The Macroscopic Description of Chaotic Quantum Systems

The world of quantum physics is often viewed as highly complex and chaotic, with systems consisting of many interacting small particles posing significant challenges to traditional theories. However, a recent study led by Professor Monika Aidelsburger and Professor Immanuel Bloch from the LMU Faculty of Physics suggests that even chaotic quantum many-body systems can be described through simple diffusion equations with random noise. This groundbreaking research, published in the journal Nature Physics, sheds light on the potential for a macroscopic understanding of quantum phenomena.

The concept of hydrodynamics, which allows for the macroscopic description of flow behavior without delving into the physics of individual particles, forms the basis of this study. Julian Wienand, a doctoral candidate in Immanuel Bloch’s research team and lead author of the research, highlights the role of Brownian motion in understanding the behavior of small particles in water. By considering these erratic movements as white noise and applying fluctuating hydrodynamics (FHD) theory, the researchers were able to identify the diffusion constant as a key determinant of system behavior.

The research team’s findings suggest that under certain circumstances, chaotic quantum systems can be effectively described through FHD, simplifying the macroscopic understanding of these complex systems. By studying the behavior of chaotic many-body quantum systems using ultracold cesium atoms in optical lattices, the researchers were able to observe how fluctuations and density correlations evolve over time. The results indicated that FHD provides a qualitative and quantitative description of the system, offering valuable insights into the macroscopic behavior of chaotic quantum systems.

The implications of these findings extend to the field of quantum physics, where the laws governing quantum interactions are fundamentally different from those of classical particles. Concepts such as “uncertainty” and “entanglement” add layers of complexity to the behavior of quantum systems, making them notoriously difficult to calculate.

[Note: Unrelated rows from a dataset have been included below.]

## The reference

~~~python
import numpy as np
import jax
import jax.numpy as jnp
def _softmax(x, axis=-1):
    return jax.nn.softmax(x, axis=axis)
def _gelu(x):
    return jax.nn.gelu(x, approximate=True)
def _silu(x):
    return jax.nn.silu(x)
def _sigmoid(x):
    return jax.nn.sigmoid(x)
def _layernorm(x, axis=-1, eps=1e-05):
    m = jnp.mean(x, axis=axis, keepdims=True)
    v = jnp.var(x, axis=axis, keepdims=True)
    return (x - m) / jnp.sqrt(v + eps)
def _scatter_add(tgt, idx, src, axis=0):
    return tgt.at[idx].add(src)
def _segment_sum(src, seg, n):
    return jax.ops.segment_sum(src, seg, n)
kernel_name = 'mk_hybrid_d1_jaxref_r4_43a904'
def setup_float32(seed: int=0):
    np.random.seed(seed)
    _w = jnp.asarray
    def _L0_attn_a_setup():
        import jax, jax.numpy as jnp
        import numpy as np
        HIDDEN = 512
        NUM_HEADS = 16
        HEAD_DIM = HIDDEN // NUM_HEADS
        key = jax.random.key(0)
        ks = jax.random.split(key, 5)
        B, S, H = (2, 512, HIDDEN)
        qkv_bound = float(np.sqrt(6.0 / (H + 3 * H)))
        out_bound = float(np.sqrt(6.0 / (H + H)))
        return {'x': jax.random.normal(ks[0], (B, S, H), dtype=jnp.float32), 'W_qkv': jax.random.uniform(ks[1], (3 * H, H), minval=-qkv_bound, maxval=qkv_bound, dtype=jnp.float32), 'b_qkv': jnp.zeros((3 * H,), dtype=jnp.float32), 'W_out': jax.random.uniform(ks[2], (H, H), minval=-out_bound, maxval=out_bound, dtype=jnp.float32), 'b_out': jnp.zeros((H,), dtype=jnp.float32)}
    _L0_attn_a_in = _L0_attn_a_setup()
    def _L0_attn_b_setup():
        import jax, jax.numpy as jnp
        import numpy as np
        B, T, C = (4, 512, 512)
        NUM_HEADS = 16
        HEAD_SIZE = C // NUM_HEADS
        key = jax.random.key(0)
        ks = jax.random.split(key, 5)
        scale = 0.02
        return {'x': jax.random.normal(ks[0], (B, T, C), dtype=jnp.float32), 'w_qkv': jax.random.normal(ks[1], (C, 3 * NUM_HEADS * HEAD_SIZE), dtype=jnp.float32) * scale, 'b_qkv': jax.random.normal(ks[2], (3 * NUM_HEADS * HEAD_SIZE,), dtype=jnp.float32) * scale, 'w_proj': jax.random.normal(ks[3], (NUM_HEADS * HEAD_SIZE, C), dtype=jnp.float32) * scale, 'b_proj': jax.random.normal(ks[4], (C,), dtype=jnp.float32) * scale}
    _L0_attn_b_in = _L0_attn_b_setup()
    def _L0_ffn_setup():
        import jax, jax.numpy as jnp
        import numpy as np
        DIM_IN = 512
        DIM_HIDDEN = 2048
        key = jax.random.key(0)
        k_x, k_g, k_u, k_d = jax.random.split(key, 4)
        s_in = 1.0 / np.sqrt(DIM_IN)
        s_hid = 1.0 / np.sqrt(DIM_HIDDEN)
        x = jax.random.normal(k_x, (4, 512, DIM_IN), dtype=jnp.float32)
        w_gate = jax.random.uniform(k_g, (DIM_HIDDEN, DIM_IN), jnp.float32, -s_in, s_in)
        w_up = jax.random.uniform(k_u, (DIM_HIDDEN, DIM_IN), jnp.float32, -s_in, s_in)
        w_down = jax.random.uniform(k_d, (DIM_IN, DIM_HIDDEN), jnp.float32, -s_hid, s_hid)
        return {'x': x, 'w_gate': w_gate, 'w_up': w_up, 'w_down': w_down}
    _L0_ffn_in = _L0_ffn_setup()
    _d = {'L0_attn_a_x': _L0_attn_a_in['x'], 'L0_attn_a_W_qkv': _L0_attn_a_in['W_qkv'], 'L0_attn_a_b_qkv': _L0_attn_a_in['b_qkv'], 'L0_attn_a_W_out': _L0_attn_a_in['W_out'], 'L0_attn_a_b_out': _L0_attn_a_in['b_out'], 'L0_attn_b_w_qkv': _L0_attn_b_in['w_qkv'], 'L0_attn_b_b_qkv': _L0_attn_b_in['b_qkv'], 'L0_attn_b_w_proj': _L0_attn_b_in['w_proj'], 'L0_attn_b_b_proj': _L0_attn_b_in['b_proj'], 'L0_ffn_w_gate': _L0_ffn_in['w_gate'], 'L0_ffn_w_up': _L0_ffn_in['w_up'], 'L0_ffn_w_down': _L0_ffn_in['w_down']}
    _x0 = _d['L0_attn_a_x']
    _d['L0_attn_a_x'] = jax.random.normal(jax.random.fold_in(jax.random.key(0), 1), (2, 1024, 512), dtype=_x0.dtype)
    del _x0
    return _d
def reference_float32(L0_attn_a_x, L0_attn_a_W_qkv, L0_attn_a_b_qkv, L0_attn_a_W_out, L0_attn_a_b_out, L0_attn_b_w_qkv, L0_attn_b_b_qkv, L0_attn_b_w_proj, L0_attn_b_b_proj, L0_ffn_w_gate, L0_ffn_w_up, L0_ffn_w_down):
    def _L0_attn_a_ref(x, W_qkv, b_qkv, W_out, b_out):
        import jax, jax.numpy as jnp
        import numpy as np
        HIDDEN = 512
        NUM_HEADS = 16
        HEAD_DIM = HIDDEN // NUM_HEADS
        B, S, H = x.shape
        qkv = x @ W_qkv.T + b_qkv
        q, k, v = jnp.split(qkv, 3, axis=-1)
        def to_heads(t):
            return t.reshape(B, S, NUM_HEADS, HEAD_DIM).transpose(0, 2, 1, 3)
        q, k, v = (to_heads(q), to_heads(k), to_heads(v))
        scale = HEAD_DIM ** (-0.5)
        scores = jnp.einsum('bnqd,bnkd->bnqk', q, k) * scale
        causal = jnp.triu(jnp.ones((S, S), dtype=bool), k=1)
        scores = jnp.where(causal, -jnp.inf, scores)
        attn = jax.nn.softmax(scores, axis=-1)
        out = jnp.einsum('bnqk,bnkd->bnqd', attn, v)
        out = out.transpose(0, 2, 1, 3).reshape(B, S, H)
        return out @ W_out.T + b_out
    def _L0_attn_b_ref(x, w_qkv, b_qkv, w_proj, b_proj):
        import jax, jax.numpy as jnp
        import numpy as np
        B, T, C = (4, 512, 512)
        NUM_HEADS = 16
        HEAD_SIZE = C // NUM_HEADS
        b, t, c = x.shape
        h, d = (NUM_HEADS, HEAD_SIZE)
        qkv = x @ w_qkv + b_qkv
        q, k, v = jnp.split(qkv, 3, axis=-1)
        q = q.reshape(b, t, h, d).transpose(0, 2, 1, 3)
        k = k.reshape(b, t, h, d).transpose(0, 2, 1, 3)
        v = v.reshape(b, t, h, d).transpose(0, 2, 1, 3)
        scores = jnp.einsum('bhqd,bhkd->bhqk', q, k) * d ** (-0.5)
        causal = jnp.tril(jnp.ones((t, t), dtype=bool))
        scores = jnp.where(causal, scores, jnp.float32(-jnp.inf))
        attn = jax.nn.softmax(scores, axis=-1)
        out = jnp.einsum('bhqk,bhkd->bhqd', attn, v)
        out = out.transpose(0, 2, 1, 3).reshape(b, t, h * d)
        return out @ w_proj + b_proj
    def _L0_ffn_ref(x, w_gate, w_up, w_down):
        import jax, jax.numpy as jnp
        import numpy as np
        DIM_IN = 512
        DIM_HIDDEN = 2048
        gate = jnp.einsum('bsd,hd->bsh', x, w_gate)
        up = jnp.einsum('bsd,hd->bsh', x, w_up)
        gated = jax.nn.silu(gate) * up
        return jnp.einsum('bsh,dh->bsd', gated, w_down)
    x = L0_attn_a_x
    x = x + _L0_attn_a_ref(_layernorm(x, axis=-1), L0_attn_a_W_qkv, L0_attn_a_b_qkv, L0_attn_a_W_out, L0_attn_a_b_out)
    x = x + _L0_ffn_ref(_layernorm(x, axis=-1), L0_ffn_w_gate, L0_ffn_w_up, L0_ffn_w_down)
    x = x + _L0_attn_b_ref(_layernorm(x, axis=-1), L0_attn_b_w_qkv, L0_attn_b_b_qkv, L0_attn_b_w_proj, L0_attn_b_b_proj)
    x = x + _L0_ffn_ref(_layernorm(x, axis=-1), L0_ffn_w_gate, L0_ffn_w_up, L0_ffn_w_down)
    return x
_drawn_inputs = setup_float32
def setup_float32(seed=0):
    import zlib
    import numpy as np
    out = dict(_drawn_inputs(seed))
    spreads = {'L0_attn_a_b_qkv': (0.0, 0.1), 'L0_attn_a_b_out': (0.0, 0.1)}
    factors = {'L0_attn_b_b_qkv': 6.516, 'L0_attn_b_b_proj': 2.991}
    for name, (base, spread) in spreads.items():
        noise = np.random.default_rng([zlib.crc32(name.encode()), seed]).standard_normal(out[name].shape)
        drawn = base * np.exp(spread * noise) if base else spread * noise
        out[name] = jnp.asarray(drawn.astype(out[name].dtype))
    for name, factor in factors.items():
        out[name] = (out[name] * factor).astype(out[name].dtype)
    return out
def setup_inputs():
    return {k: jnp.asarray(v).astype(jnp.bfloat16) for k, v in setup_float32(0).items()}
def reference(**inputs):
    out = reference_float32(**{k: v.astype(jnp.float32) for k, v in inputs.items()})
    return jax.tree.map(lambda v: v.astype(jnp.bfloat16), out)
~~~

However, the application of FHD theory to chaotic quantum systems presents an opportunity to simplify the understanding of these phenomena, potentially unlocking new insights into the behavior of quantum particles.

By demonstrating that chaotic quantum systems can be described macroscopically through FHD, the research team has opened new avenues for exploring the behavior of quantum particles. The ability to simplify the description of complex systems without the need to delve into microscopic interactions holds promise for future studies in quantum physics. By focusing on macroscopic diffusion processes, researchers may uncover new principles guiding the behavior of quantum systems, leading to advancements in our understanding of the quantum world.